▼

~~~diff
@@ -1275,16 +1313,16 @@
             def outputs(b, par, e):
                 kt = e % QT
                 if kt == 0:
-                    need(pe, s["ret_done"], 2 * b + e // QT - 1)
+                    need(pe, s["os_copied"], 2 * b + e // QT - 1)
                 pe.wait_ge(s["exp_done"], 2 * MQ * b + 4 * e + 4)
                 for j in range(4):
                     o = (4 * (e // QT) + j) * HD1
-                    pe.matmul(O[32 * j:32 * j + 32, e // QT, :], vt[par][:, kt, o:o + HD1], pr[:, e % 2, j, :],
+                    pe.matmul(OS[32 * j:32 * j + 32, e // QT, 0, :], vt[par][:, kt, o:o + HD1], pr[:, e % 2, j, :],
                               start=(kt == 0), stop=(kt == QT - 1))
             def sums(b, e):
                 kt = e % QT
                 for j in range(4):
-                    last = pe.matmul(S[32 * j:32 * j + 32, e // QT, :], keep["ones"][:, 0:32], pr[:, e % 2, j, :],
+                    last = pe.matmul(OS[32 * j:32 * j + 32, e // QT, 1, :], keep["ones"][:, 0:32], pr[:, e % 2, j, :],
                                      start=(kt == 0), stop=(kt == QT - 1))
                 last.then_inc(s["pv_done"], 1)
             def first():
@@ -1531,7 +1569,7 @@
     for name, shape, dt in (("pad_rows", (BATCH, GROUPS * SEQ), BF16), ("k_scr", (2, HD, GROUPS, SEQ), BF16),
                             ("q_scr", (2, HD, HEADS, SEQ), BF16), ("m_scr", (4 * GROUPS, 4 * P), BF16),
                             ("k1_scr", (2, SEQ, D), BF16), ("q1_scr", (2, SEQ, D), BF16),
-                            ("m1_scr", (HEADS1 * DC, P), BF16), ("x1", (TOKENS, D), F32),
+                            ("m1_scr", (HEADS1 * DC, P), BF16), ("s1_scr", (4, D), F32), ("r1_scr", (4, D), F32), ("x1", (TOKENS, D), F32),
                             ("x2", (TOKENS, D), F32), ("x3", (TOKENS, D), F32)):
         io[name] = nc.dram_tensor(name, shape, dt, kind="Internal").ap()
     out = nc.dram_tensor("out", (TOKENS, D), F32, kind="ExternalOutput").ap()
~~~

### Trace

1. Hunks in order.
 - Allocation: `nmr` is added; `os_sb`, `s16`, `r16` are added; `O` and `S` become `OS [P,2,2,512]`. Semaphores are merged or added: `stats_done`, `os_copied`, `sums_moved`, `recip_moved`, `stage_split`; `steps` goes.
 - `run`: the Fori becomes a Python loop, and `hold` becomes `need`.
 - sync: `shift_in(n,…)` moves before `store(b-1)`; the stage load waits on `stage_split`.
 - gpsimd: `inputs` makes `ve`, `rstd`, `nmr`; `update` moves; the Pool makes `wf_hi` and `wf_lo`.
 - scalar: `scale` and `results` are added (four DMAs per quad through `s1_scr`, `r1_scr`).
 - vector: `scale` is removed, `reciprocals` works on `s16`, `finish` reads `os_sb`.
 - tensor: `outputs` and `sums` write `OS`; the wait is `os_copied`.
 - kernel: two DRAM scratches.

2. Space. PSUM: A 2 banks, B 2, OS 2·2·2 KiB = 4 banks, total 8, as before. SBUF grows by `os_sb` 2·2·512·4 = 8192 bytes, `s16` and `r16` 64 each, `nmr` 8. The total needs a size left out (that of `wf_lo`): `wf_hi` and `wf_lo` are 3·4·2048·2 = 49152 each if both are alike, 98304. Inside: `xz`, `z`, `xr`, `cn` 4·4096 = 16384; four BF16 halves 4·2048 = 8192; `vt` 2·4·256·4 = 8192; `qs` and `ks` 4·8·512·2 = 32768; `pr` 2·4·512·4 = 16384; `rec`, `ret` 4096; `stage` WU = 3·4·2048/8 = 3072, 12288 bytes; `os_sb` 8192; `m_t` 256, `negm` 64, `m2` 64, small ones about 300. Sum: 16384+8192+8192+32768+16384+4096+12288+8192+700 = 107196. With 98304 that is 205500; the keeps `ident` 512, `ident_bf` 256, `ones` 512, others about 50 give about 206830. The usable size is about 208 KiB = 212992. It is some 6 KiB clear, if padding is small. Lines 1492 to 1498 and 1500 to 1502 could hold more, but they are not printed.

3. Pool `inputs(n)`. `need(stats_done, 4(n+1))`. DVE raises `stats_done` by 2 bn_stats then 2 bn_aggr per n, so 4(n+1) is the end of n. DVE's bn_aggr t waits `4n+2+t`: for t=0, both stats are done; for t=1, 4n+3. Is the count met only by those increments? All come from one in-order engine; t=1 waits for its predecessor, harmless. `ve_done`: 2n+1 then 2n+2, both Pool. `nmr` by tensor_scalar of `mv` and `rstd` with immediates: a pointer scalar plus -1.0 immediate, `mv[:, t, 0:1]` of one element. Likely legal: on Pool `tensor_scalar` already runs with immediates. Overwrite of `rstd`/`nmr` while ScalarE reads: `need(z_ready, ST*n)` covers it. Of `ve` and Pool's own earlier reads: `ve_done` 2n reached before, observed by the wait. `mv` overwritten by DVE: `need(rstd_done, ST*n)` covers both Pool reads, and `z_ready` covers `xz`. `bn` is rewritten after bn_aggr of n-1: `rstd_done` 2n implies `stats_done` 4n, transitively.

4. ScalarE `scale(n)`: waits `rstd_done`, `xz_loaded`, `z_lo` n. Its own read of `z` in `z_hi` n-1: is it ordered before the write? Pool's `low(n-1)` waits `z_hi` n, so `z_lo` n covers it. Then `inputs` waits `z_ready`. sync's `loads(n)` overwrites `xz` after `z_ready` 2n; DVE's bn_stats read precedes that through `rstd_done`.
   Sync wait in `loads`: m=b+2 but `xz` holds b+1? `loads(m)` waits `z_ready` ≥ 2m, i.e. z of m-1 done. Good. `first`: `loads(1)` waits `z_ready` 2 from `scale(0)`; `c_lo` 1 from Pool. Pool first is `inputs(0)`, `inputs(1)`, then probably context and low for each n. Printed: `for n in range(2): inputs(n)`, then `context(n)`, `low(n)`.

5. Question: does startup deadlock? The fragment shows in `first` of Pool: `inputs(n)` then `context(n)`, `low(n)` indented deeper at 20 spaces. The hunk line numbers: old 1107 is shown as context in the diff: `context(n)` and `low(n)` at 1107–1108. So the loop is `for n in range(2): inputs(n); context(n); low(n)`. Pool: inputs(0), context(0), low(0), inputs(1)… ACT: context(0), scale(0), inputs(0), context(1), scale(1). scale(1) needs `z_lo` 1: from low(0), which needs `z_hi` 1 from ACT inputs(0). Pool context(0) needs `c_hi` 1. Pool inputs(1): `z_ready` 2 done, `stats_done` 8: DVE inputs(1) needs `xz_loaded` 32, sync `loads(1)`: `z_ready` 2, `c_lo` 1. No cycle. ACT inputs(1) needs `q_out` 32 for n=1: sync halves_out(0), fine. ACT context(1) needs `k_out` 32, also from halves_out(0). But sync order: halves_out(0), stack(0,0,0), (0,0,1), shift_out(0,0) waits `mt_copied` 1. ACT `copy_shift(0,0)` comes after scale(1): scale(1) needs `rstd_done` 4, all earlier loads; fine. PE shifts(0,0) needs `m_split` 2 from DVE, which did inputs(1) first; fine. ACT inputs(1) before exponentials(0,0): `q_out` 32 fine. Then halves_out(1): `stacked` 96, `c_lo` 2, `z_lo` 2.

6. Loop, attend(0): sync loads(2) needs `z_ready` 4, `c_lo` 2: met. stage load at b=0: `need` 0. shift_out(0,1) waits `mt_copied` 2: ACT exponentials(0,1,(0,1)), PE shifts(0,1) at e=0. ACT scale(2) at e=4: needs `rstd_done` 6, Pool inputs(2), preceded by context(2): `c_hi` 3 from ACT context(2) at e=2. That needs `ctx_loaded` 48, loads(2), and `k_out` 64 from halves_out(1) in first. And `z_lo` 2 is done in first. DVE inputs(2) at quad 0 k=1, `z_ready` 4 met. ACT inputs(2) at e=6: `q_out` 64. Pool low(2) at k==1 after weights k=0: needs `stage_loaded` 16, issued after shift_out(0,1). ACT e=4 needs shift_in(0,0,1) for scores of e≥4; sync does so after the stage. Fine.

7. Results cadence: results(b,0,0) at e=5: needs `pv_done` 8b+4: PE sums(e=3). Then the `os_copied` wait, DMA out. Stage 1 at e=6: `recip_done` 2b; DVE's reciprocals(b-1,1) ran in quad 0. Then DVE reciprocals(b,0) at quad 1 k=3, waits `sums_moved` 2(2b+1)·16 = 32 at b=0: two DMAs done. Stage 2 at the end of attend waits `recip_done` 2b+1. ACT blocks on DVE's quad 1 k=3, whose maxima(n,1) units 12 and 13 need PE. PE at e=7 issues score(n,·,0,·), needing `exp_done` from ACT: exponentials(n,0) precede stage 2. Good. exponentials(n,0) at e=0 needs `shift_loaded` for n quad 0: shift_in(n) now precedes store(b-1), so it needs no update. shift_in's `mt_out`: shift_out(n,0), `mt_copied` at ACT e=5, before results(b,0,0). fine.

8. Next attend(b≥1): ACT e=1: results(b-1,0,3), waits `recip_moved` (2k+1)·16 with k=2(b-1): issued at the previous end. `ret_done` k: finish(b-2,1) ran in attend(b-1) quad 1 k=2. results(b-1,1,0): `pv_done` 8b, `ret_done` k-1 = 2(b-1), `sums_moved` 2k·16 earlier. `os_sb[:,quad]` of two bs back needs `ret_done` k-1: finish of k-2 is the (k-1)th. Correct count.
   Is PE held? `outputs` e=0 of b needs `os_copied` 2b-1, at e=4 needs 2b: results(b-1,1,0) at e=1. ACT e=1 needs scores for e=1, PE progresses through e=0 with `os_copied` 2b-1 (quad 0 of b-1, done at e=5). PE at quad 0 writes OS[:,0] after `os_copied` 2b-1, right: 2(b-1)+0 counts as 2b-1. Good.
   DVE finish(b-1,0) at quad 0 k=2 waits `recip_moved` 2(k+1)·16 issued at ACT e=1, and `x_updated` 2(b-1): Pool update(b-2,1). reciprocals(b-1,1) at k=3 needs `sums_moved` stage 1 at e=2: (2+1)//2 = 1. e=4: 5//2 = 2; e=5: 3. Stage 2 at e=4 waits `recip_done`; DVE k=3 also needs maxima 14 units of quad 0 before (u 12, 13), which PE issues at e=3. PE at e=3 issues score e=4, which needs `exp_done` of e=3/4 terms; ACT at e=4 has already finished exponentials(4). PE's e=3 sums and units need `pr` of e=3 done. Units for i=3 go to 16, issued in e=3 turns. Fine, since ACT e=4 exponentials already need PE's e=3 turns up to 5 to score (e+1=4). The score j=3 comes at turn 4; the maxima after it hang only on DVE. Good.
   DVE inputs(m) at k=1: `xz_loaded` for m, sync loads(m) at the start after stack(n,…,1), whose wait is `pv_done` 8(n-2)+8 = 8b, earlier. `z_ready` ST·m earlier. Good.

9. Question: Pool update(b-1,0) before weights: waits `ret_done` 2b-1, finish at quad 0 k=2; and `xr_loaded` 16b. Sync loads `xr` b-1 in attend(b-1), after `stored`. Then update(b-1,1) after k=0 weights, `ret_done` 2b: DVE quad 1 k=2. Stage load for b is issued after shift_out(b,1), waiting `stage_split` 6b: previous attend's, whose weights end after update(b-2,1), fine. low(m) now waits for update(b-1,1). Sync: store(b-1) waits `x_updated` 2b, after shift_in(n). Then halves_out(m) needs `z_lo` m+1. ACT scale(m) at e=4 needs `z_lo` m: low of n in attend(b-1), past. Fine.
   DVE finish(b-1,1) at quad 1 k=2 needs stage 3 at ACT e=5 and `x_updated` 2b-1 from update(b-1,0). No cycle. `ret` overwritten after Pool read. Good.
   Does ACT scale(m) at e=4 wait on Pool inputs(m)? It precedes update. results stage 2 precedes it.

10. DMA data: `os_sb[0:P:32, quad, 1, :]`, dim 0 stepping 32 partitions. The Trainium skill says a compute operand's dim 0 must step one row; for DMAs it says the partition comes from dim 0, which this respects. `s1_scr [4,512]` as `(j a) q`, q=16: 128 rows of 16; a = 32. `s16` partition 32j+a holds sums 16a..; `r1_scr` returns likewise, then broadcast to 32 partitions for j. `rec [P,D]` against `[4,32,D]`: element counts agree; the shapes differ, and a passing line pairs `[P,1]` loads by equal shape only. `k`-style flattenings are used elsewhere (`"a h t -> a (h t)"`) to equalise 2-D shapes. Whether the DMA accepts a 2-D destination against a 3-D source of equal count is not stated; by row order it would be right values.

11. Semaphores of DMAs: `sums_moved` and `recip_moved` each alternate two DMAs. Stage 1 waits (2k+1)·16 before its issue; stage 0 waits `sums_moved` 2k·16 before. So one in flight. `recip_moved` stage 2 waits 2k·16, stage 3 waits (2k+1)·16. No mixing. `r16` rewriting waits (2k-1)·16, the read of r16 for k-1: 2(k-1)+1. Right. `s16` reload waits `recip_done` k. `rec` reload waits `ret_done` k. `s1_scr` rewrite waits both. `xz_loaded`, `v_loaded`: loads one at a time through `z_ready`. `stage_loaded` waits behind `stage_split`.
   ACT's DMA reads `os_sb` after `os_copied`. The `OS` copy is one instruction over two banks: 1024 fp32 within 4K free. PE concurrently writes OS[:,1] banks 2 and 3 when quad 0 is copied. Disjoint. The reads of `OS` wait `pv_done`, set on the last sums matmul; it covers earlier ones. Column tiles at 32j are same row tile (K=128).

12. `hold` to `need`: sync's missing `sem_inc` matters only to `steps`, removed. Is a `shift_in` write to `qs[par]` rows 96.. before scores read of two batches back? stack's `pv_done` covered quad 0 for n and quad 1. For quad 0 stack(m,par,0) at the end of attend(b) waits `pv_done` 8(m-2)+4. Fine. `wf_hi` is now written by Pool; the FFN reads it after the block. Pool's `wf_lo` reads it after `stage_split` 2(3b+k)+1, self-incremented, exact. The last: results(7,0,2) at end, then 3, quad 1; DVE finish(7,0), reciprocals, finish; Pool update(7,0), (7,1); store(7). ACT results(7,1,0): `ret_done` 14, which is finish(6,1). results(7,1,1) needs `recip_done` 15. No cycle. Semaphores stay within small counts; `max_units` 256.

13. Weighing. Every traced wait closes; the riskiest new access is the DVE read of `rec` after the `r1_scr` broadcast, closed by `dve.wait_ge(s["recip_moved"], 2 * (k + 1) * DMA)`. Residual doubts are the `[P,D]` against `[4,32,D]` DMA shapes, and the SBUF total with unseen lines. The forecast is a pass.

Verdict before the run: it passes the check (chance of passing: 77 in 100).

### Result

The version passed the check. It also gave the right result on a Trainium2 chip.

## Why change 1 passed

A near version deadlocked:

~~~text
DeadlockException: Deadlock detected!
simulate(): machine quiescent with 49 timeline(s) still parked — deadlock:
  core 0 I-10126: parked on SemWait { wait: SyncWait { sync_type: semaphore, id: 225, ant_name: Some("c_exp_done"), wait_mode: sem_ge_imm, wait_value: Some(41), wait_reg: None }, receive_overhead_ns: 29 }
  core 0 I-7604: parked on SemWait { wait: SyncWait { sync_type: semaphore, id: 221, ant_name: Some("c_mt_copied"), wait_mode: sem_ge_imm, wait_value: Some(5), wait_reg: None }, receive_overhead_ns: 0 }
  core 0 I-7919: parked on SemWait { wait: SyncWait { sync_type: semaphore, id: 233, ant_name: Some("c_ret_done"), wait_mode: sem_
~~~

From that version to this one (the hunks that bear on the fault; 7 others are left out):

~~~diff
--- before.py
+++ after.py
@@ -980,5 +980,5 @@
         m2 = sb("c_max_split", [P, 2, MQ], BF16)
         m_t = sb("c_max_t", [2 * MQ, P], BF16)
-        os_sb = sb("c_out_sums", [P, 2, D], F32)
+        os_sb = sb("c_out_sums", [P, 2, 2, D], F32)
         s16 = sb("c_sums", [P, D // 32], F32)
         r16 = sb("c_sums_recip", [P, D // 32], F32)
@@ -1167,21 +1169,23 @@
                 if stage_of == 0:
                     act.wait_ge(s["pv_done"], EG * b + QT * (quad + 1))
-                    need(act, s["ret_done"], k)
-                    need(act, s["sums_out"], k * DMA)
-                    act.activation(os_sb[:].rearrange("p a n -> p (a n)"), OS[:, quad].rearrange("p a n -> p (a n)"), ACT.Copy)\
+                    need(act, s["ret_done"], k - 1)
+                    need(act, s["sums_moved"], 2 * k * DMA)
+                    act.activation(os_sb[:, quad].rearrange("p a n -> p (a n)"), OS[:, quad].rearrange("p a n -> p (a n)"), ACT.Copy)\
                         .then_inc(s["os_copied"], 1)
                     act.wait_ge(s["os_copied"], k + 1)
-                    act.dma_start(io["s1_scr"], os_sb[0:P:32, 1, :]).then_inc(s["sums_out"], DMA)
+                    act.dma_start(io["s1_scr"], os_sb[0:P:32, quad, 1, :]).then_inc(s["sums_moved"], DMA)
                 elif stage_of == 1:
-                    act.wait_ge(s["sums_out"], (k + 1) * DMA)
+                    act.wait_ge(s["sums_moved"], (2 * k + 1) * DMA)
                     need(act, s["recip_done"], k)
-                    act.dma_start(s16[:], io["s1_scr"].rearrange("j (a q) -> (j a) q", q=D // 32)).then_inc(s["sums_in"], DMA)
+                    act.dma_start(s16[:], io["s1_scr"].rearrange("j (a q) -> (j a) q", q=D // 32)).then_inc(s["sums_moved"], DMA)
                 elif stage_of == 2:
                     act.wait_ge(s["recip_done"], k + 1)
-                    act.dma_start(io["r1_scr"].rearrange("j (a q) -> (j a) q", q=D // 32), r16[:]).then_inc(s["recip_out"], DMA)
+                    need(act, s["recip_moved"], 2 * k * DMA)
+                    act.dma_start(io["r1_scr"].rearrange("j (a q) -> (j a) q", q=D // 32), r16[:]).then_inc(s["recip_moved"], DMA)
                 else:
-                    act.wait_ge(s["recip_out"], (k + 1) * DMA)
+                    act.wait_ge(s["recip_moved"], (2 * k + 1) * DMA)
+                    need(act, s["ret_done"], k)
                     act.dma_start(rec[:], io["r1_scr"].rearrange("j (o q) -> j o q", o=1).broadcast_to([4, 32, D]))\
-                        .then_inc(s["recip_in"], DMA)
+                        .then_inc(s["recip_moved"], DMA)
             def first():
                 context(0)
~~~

▲

Could you copy every line from the records that has "added" in it?

 - Allocation: `nmr` is added; `os_sb`, `s16`, `r16` are added; `O` and `S` become `OS [P,2,2,512]`. Semaphores are merged or added: `stats_done`, `os_copied`, `sums_moved`, `recip_moved`, `stage_split`; `steps` goes.
 - scalar: `scale` and `results` are added (four DMAs per quad through `s1_scr`, `r1_scr`).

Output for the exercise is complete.